Data records
.....
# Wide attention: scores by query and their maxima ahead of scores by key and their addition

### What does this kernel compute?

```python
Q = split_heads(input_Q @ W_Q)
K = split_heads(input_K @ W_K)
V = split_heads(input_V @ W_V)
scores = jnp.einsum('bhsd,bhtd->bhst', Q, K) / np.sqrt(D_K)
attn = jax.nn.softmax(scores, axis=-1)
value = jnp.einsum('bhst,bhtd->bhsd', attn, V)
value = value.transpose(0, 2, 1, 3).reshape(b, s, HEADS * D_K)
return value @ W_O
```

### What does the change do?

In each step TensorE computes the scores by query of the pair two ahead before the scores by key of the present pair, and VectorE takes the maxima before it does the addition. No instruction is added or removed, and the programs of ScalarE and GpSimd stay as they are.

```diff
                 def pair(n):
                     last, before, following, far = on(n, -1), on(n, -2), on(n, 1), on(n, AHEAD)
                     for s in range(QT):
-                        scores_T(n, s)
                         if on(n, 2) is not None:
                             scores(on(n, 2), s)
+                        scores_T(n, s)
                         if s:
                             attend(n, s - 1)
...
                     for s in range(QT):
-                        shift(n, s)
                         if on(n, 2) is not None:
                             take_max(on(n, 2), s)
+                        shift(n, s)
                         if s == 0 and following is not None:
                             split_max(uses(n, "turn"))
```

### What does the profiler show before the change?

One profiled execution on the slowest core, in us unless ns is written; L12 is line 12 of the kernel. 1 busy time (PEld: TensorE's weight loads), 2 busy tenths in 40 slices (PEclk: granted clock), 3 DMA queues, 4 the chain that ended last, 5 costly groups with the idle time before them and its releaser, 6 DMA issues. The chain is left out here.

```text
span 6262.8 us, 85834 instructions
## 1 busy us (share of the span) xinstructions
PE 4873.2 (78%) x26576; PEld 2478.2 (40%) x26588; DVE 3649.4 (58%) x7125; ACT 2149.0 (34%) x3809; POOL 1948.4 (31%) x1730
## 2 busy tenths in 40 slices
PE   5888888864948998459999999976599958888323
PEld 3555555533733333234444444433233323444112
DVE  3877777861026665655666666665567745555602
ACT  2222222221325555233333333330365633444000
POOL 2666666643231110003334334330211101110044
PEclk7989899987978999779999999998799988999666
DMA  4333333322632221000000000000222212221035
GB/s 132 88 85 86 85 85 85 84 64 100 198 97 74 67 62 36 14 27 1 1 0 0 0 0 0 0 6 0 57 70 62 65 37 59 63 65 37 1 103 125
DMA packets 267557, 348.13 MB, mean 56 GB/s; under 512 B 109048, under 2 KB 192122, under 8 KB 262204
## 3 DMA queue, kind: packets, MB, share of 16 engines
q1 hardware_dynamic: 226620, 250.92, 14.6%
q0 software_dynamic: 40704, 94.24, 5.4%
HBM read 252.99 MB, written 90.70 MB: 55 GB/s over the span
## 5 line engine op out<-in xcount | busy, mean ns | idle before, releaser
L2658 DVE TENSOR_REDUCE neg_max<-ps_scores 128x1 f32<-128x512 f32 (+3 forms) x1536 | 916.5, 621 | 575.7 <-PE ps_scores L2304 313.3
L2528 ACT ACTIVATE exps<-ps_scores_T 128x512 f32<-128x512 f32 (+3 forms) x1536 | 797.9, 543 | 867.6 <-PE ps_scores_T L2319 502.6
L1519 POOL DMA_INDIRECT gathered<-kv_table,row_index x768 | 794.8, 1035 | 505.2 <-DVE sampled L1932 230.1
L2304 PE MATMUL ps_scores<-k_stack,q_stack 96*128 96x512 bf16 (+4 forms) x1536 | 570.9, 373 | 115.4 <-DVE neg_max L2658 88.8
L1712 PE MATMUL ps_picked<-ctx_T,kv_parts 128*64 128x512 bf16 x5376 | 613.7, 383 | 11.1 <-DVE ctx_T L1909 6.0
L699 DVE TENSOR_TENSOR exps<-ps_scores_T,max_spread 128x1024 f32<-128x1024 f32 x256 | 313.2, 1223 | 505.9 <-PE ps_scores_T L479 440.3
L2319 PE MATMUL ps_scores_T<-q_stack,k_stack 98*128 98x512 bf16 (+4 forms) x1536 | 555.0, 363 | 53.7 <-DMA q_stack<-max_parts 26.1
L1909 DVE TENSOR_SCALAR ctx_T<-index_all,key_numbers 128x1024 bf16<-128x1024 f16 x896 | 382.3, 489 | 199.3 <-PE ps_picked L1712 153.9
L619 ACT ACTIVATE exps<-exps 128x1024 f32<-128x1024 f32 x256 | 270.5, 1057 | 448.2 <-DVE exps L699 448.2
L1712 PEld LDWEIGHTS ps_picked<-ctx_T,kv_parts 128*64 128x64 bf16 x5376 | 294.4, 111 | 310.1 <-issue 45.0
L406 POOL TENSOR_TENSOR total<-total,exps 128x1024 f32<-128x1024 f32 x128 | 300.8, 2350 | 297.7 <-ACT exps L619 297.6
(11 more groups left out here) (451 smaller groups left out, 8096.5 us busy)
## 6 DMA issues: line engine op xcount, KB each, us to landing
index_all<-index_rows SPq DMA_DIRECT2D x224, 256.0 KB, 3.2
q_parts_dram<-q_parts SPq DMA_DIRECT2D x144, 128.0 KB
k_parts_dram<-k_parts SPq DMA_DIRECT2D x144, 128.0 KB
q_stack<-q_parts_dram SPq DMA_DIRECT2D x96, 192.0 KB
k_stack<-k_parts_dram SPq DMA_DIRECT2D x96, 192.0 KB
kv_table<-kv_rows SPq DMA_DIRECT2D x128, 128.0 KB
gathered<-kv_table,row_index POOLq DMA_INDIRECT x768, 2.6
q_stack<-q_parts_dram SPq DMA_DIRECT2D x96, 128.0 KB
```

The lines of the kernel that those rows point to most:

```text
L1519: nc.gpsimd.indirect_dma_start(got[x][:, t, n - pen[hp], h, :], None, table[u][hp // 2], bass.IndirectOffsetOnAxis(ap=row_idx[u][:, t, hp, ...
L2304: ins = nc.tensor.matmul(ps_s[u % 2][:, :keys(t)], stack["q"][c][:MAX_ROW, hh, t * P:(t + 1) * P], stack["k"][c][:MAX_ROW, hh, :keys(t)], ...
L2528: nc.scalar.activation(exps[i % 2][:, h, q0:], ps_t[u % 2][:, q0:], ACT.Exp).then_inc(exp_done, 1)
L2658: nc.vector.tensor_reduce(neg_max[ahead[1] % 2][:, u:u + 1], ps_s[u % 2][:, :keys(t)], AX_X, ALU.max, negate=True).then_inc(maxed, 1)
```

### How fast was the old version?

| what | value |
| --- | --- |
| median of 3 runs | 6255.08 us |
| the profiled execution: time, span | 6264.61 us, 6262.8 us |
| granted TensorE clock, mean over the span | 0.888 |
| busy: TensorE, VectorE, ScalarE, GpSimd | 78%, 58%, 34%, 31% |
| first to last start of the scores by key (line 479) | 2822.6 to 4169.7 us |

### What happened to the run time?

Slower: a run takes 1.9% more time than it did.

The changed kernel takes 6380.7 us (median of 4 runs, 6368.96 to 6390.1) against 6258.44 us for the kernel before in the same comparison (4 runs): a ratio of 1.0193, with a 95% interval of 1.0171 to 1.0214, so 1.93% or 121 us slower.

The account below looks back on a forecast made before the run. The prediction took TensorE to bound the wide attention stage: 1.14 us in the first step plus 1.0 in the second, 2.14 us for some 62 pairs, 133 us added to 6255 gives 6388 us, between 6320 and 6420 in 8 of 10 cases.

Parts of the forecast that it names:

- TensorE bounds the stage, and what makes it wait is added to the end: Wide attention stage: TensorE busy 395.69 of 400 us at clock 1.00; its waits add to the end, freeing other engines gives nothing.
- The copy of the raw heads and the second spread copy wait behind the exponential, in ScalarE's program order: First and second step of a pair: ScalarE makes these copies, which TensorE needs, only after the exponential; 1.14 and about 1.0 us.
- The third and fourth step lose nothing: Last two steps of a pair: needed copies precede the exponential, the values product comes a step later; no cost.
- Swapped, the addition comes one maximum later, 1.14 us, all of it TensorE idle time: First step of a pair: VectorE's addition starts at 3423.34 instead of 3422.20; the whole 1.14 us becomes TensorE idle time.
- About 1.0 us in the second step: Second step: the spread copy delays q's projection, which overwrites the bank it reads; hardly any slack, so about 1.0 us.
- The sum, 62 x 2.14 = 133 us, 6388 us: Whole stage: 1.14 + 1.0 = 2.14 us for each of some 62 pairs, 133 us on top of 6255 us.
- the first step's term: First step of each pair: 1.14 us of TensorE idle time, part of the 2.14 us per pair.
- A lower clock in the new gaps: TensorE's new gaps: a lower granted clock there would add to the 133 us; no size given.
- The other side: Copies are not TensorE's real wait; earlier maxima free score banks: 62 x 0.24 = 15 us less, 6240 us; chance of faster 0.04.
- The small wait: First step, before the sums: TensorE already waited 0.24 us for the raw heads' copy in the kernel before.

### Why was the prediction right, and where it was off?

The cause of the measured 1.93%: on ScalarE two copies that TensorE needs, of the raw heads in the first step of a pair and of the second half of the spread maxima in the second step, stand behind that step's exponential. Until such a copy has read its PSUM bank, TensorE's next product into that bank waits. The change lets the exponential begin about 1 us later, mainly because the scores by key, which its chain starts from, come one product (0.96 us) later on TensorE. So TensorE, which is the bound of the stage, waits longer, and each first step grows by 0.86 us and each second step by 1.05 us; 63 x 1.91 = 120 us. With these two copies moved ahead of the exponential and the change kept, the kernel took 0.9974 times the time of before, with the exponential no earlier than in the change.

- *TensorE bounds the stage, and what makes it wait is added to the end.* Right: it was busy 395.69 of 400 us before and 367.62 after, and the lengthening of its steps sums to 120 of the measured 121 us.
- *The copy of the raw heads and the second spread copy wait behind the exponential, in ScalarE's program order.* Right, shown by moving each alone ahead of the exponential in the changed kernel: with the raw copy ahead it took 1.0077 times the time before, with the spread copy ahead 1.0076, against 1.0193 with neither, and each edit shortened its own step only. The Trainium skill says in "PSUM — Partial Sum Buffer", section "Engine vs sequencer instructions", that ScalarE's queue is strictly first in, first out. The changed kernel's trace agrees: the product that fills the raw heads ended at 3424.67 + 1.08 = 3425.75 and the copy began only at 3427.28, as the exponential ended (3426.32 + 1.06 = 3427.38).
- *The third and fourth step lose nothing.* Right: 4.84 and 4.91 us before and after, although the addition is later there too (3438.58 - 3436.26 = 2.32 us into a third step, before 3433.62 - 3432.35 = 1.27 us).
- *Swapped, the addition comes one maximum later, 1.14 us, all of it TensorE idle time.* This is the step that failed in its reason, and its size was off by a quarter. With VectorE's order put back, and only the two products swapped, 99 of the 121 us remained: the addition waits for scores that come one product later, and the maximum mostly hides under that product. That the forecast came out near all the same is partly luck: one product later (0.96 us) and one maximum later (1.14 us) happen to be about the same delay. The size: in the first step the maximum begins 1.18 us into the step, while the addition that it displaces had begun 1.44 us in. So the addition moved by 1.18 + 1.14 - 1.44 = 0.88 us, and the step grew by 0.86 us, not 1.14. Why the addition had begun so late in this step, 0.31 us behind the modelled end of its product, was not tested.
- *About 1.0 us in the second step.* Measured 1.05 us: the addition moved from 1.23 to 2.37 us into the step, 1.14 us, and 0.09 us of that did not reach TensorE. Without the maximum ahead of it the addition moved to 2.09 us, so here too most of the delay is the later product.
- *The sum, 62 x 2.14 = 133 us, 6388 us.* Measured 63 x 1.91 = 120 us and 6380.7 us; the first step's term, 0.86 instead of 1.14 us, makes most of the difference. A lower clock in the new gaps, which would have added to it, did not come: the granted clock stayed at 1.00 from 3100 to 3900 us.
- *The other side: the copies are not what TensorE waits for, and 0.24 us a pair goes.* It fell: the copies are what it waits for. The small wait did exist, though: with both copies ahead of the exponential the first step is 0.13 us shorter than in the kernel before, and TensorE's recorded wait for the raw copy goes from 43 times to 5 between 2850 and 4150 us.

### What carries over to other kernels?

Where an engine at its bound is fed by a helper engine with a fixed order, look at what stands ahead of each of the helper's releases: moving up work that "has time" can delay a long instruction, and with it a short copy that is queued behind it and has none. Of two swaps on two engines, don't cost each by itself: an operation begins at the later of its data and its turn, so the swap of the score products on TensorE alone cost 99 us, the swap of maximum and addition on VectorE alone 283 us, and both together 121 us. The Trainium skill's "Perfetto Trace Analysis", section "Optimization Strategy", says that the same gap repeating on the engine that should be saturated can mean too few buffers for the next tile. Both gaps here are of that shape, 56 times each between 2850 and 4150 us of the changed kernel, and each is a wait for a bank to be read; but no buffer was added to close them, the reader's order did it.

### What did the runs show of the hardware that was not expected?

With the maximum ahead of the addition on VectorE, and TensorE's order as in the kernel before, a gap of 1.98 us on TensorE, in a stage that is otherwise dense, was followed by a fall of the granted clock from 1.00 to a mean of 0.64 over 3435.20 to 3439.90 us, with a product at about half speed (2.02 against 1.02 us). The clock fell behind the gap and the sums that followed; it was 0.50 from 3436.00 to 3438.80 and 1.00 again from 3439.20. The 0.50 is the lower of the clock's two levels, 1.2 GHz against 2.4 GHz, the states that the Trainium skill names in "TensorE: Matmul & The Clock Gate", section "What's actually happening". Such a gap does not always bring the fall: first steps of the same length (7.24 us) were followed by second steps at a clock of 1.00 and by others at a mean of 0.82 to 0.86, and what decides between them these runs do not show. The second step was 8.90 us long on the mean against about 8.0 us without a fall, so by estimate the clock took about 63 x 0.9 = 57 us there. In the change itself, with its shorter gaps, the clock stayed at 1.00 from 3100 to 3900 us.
.....
#### [Task item]
Could you return the lines in the entries above that contain "median"?

#### [Answer for this exercise]
| median of 3 runs | 6255.08 us |
The changed kernel takes 6380.7 us (median of 4 runs, 6368.96 to 6390.1) against 6258.44 us for the kernel before in the same comparison (4 runs): a ratio of 1.0193, with a 95% interval of 1.0171 to 1.0214, so 1.93% or 121 us slower.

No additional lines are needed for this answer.